Now I define an ID override in the Default Trust View for the 'aduser' to change the GID to 732000006:

# ipa idoverrideuser-add 'Default Trust View' aduser.local --gidnumber=732000006

I clean the cache and verify that the user now uses the GID from the ID override:

# systemctl stop sssd; rm -rf /var/lib/sss/{db,mc}/* /var/log/sssd/*; systemctl start sssd
# id aduser.local
uid=702801104(aduser.local) gid=732000006(ad_admins) groups=732000006(ad_admins),732000005(ad_users),702800513(domain users.local)

This works as expected. 

Now I change the domain resolution order so that I don't have to use the domain name when I refer to the 'aduser' account:

# ipa config-mod --domain-resolution-order=windows.mylab.local:linux.mylab.local
# ipa config-show|grep -i resolution
  Domain resolution order: windows.mylab.local:linux.mylab.local

I clean the cache and verify again that the 'aduser' account still uses the GID from the ID override:

# systemctl stop sssd; rm -rf /var/lib/sss/{db,mc}/*; systemctl start sssd
# id aduser
uid=702801104(aduser.local) gid=732000006(aduser.local) groups=732000006(aduser.local),732000005(ad_users.local),702800513(domain users.local)

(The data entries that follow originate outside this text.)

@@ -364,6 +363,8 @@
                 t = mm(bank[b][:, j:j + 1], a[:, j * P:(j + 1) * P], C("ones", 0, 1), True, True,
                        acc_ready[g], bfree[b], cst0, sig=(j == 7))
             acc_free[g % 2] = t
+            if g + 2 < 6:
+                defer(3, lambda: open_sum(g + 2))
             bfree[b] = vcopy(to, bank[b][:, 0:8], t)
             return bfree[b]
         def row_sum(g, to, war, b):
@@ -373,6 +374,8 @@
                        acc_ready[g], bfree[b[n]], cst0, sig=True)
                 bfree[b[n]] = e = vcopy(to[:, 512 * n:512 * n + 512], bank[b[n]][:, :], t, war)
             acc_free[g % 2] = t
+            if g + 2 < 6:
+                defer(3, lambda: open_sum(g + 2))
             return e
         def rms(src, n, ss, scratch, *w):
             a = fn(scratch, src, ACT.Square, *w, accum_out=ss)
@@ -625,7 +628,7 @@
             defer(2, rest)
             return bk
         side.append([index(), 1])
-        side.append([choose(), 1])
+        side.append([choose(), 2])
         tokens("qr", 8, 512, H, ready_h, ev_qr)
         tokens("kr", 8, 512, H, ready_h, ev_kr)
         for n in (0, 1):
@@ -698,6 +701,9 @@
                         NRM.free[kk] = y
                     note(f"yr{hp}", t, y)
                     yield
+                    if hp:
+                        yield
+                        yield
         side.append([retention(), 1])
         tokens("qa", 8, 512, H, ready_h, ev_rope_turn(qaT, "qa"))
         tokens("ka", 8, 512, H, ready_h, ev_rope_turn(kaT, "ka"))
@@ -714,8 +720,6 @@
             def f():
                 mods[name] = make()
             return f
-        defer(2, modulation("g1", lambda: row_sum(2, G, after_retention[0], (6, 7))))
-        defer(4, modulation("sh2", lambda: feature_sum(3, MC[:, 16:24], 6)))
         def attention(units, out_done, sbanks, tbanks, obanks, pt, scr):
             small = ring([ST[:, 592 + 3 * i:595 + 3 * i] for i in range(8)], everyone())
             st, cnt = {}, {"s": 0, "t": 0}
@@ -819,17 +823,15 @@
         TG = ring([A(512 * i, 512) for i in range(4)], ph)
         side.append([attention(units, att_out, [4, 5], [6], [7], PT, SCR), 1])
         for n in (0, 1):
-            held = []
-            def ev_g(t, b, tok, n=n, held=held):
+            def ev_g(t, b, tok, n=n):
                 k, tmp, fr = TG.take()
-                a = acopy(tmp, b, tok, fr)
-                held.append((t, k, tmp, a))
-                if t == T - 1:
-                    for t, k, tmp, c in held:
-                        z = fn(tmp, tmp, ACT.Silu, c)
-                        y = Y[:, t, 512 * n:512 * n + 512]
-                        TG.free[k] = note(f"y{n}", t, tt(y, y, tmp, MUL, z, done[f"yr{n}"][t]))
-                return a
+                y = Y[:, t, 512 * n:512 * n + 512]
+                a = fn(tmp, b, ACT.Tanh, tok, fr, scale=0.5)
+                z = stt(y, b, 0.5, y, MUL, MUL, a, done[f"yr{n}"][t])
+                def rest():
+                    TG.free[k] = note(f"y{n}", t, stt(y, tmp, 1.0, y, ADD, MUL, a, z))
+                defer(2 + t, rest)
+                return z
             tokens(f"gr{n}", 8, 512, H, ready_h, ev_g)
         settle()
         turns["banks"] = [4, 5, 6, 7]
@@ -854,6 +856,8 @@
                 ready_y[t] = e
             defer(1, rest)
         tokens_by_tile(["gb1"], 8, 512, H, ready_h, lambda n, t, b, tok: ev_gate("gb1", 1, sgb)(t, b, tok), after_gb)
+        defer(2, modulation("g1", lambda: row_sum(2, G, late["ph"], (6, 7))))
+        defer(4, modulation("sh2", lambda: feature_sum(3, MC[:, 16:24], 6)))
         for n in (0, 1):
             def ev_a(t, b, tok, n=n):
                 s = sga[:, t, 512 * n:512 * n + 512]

As we can see, the user still uses the correct GID from the ID override (732000006), but the GID is resolved to the wrong group name ('aduser' instead of 'ad_admins'). 

Also using the domain with the user name doesn't change this behaviour:

# id aduser.local
uid=702801104(aduser.local) gid=732000006(aduser.local) groups=732000006(aduser.local),732000005(ad_users.local),702800513(domain users.local)

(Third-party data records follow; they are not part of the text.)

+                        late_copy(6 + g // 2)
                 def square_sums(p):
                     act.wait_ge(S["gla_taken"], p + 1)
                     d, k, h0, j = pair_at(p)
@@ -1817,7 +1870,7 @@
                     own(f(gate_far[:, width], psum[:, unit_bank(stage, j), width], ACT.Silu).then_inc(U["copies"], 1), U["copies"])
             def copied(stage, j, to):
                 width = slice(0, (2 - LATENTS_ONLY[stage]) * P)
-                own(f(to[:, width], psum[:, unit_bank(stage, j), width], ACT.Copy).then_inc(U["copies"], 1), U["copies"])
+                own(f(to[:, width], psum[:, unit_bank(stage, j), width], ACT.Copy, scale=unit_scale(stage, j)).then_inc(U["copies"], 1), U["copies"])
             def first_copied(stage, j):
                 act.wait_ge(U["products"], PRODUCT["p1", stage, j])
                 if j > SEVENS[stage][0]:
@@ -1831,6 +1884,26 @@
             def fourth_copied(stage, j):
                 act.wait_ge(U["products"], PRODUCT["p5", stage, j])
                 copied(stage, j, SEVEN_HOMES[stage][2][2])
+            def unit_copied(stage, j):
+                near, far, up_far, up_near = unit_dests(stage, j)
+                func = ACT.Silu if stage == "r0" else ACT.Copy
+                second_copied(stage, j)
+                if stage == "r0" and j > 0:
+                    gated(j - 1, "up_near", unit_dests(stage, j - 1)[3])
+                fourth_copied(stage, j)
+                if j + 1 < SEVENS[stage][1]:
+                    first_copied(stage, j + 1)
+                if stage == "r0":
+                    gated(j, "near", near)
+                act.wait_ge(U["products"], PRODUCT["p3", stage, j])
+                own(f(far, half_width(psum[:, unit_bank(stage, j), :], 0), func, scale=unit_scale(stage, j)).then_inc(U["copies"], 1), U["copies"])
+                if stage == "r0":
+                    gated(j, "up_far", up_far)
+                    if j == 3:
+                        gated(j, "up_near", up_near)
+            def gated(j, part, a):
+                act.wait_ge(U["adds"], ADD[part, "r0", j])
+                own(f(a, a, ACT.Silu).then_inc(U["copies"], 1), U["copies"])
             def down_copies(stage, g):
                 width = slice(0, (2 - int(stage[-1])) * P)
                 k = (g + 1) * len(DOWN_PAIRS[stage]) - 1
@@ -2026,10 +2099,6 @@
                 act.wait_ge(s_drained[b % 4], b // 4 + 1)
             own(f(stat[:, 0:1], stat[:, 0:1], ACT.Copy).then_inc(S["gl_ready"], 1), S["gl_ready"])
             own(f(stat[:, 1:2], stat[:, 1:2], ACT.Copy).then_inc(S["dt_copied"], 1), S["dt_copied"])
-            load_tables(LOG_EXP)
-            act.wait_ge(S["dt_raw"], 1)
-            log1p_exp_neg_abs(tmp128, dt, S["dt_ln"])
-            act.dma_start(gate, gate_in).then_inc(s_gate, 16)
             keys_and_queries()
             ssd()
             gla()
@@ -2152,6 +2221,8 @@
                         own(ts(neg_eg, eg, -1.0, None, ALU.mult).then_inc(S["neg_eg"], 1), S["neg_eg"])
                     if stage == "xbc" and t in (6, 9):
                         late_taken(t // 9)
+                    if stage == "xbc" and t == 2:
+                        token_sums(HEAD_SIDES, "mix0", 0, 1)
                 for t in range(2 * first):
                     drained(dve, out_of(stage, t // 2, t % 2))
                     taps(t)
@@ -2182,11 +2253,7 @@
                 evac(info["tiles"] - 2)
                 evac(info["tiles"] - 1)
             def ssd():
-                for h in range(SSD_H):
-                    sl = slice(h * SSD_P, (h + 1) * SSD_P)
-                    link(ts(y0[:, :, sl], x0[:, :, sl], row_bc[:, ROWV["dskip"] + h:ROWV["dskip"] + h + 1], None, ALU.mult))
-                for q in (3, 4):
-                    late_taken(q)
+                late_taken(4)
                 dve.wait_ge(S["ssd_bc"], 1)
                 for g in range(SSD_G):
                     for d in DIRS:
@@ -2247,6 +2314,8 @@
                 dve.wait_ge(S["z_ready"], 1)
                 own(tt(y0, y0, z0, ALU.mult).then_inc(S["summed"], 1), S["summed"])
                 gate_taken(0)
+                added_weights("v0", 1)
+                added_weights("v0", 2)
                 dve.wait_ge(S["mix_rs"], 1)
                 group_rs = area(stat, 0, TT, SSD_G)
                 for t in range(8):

Looking into the SSSD logs, shows that SSSD indeed tries to resolve the GID 732000005 (adusers) rather than 732000006 (ad_admins):

(Thu Nov 16 16:03:19 2017) [sssd[be[linux.mylab.local]]] [dp_get_account_info_handler] (0x0200): Got request for [0x2][BE_REQ_GROUP][id
number=732000005]

When I remove the domain resolution order, everything works as expected again:

# ipa config-mod --domain-resolution-order=
# systemctl stop sssd; rm -rf /var/lib/sss/{db,mc}/*; systemctl start sssd

# id aduser.local
uid=702801104(aduser.local) gid=732000006(ad_admins) groups=732000006(ad_admins),732000005(ad_users),702800513(domain users.local)

In the SSSD logs we can now also see that SSSD tries to resolve the correct GID (732000006):

(Thu Nov 16 16:06:07 2017) [sssd[be[linux.mylab.local]]] [dp_get_account_info_handler] (0x0200): Got request for [0x2][BE_REQ_GROUP][idnumber=732000006]


Version-Release number of selected component (if applicable):
sssd-1.15.2-50.el7_4.6.x86_64
ipa-server-4.5.0-21.el7_4.2.2.x86_64


How reproducible:


Steps to Reproduce:
1.
2.
3.

Actual results:


Expected results:


Additional info:

Comment 1 Fabiano Fidêncio 2017-11-27 20:31:20 UTC
Firstly, thanks for the well explained bug report and for providing a machine where I could dig into the issue.

If I understand correctly you explicitly have two groups with the very same gid (732000006), one in each domain (windows.mylab.local and linux.mylab.local).

So, when you run `id userad.local` it'll trigger a "Group by ID" request, which will use the first available domain in the request and depending on the domain resolution order you'll end up with 732000006.local and 732000006.local, thus the different results.

The cache_req code is doing exactly what's expected from it, looking up in the first found domain. I'd say that the solution would be to avoid having two groups with the very same gid in the different domains.

Jakub, would you suggest something different here?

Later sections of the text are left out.